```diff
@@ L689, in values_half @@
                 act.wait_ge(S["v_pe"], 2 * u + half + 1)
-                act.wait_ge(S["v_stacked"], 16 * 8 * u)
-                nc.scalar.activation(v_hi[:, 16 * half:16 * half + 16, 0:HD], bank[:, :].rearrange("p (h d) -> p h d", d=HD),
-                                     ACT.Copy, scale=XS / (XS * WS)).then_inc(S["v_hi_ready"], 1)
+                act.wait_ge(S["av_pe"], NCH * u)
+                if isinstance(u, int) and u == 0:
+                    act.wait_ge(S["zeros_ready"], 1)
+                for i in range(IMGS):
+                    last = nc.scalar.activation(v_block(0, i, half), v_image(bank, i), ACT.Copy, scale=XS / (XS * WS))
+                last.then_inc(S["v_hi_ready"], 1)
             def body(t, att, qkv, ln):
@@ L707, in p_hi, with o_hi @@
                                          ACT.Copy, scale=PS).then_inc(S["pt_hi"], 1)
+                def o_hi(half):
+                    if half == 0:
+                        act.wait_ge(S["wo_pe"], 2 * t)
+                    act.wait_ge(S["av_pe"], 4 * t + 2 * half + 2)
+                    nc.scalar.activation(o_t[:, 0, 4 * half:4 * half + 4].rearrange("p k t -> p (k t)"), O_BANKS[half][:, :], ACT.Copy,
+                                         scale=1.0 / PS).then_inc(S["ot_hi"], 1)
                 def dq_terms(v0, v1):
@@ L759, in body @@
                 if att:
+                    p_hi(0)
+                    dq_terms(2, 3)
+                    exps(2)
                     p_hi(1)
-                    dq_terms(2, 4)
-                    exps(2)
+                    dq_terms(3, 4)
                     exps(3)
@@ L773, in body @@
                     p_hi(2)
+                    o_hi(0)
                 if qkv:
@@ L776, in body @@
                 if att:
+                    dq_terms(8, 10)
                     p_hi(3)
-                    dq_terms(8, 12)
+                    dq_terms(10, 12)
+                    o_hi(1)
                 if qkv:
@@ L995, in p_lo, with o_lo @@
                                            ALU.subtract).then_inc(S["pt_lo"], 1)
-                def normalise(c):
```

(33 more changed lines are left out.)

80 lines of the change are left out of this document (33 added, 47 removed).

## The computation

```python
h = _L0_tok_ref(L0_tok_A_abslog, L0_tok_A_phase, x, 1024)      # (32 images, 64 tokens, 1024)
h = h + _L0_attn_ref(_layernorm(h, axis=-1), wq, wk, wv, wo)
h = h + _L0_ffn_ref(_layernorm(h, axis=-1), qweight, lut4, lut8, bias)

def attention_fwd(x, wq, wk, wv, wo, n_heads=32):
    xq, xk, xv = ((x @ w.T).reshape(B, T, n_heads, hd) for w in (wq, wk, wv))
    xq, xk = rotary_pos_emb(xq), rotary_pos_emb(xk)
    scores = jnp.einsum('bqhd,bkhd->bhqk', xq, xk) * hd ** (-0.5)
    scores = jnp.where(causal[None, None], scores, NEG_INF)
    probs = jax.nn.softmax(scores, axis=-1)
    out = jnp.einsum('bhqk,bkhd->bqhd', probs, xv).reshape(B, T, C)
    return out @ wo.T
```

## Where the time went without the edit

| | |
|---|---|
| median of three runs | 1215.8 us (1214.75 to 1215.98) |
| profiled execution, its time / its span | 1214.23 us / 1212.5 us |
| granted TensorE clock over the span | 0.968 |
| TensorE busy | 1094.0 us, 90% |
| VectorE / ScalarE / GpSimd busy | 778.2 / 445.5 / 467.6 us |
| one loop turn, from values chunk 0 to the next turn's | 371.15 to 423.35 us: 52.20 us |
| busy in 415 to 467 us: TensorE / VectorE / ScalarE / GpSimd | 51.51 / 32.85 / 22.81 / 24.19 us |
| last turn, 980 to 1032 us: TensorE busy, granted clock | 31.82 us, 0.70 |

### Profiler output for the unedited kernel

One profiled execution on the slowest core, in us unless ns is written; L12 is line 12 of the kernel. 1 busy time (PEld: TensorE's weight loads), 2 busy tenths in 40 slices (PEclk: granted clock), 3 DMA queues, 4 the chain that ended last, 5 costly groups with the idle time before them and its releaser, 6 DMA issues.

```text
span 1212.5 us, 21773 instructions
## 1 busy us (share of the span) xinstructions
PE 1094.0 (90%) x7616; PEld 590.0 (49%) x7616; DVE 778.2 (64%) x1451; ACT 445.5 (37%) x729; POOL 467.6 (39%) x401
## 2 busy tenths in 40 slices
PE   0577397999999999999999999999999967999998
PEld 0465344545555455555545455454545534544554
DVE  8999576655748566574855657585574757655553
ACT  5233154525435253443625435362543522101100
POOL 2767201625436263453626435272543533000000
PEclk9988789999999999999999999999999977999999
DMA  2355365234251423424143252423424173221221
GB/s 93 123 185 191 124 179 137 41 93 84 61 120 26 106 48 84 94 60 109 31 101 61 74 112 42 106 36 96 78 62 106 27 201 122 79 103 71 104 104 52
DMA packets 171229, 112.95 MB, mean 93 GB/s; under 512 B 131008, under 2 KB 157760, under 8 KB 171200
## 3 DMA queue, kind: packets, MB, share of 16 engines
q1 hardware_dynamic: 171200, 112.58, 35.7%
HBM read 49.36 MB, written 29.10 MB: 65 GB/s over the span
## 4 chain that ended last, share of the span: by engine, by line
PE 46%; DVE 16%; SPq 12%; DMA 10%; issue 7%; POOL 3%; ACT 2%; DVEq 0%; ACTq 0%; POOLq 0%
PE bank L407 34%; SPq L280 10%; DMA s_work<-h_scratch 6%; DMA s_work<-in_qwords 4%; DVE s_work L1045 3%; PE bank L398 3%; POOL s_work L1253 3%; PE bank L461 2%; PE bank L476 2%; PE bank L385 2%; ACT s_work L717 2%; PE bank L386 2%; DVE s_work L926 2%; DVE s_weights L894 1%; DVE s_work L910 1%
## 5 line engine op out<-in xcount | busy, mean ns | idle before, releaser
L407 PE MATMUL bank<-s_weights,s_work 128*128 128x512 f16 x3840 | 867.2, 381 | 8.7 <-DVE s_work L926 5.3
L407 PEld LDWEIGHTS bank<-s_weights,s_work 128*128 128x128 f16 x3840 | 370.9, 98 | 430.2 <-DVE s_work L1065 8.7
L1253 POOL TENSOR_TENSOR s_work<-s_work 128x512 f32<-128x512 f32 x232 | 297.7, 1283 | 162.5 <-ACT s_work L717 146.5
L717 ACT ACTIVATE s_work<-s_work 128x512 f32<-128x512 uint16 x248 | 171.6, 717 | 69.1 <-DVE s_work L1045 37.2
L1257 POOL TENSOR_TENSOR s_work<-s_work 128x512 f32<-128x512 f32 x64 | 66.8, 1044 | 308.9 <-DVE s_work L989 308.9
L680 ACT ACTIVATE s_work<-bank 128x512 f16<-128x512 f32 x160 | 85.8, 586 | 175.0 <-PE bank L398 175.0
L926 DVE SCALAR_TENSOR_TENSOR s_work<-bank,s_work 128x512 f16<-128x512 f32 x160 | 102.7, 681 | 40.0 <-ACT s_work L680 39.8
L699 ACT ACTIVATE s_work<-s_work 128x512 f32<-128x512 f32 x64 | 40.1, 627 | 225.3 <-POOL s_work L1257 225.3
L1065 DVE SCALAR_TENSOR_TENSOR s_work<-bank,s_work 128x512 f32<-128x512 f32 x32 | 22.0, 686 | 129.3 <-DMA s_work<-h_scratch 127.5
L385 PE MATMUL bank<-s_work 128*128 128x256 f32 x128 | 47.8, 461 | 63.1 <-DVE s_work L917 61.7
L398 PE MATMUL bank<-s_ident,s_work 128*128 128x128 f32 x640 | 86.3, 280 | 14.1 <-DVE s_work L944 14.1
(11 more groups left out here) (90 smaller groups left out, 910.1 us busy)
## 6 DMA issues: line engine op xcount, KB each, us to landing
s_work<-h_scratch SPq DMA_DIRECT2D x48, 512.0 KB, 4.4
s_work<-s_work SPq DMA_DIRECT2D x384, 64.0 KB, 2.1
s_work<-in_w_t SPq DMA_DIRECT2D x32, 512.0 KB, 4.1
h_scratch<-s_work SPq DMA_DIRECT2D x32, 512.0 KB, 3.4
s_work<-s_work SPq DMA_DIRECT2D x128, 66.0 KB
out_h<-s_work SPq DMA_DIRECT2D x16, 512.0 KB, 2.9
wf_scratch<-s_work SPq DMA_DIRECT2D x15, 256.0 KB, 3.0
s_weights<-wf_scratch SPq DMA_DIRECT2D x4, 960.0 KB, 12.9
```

__________________________________________________

§ **Exercise description**: Please return all lines above in which the string "execution" is found.

§ **Answer box**:
| profiled execution, its time / its span | 1214.23 us / 1212.5 us |
One profiled execution on the slowest core, in us unless ns is written; L12 is line 12 of the kernel. 1 busy time (PEld: TensorE's weight loads), 2 busy tenths in 40 slices (PEclk: granted clock), 3 DMA queues, 4 the chain that ended last, 5 costly groups with the idle time before them and its releaser, 6 DMA issues.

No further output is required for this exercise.